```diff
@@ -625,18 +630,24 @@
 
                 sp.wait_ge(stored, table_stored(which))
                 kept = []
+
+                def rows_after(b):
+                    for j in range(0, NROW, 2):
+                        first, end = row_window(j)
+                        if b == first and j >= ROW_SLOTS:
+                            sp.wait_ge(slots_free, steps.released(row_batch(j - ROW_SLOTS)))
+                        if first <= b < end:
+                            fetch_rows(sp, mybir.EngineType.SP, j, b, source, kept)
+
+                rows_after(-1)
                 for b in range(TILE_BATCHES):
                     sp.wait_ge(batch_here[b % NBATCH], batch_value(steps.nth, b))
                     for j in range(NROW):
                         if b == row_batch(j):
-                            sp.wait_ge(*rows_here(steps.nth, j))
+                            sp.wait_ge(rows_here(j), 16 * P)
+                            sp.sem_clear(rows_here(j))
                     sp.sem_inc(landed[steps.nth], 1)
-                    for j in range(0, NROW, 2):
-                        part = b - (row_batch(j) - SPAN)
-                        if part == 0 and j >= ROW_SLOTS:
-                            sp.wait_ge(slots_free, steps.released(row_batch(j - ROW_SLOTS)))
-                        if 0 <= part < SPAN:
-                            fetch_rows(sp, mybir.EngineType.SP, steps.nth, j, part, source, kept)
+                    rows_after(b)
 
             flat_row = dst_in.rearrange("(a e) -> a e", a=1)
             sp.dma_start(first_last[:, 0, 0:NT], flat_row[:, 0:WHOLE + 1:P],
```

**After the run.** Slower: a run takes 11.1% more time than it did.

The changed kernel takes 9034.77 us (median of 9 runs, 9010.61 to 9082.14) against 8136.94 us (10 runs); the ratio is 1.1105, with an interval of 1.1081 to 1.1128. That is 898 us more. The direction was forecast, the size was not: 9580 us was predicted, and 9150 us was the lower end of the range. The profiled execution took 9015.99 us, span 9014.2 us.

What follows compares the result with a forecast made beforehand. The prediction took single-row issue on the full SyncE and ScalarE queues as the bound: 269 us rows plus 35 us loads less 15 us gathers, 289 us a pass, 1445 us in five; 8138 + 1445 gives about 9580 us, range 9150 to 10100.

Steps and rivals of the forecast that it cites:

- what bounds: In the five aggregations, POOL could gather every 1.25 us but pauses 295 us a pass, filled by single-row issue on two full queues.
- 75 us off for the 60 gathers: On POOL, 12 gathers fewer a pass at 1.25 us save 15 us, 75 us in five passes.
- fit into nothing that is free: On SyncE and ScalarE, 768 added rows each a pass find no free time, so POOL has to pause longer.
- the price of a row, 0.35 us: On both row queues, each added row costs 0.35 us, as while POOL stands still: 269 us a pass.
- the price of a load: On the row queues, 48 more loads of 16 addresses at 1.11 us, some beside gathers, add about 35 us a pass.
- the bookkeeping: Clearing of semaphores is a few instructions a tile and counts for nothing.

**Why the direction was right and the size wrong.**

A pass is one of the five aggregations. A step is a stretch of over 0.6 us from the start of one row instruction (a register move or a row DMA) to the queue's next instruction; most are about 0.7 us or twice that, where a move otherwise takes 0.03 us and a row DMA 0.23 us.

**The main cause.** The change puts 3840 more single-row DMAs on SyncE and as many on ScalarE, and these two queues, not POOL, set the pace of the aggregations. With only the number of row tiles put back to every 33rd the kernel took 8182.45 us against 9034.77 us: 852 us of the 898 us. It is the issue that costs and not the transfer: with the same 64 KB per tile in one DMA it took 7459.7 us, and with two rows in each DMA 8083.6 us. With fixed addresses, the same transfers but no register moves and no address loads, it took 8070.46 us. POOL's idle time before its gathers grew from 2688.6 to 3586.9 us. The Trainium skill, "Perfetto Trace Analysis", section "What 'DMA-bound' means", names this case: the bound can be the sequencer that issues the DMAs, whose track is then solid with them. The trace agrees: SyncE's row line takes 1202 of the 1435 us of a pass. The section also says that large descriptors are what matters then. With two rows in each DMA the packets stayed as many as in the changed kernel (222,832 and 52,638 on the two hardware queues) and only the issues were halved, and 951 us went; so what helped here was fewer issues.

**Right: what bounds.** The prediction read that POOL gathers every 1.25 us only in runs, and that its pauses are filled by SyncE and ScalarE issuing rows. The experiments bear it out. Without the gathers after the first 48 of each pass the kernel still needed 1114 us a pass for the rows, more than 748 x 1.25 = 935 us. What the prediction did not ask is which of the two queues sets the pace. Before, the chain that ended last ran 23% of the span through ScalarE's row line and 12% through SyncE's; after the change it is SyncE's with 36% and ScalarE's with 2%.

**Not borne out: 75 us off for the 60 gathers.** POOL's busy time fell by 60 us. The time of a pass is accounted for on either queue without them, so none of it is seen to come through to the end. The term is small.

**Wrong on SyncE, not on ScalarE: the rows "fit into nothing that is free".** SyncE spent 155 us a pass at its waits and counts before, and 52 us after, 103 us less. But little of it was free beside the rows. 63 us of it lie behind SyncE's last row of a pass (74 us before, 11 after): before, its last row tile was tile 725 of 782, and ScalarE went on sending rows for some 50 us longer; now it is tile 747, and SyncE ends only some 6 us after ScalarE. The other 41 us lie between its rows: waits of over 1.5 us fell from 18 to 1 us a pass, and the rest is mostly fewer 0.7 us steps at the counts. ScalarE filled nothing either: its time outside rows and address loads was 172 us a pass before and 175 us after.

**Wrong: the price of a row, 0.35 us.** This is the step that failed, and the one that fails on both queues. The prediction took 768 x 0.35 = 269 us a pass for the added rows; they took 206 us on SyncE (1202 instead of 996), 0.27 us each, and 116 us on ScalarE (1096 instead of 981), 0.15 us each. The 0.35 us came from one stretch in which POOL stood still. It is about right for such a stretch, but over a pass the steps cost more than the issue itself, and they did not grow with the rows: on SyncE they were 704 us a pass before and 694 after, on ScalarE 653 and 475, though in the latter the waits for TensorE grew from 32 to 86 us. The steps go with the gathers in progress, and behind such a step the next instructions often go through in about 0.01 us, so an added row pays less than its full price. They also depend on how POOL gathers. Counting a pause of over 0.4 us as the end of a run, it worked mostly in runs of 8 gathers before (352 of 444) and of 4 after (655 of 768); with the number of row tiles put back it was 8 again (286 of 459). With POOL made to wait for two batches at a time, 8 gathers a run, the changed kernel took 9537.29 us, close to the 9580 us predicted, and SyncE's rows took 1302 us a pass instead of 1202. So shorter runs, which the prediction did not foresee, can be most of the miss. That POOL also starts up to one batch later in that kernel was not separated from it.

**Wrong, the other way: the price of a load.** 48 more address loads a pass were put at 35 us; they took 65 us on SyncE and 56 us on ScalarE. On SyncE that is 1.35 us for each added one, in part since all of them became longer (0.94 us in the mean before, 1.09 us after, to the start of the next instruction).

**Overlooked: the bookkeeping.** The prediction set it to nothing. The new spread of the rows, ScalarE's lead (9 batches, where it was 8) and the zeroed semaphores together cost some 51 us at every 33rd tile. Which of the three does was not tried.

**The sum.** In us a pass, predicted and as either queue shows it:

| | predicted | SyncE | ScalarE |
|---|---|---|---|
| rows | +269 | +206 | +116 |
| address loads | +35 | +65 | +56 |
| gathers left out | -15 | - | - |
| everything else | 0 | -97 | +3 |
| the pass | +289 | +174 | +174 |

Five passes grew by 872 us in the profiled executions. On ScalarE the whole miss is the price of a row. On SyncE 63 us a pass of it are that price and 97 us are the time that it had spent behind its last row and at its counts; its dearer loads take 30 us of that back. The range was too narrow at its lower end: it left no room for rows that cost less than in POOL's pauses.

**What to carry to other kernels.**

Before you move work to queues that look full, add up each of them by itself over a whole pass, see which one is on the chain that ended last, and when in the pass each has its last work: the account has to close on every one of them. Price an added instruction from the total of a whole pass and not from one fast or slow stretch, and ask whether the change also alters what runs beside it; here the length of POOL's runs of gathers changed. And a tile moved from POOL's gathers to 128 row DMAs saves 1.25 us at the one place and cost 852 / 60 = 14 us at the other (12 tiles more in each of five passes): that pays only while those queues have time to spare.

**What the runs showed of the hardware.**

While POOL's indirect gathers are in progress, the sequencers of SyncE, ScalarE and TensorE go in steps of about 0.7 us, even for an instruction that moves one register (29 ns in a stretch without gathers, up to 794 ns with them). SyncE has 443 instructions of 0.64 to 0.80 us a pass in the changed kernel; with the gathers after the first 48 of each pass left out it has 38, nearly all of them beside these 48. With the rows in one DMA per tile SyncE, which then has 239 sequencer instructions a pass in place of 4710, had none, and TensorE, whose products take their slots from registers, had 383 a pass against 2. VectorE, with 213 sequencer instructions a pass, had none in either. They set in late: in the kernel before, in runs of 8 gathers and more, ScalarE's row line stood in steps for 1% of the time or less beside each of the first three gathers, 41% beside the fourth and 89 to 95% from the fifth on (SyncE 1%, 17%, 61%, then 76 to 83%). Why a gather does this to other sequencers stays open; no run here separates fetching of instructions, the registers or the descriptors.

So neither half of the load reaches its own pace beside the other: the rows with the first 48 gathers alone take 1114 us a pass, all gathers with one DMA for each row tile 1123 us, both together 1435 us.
----
What the task requires =
Across the entries, how many lines contain "direction"? Reply with the number only.

Answer =
2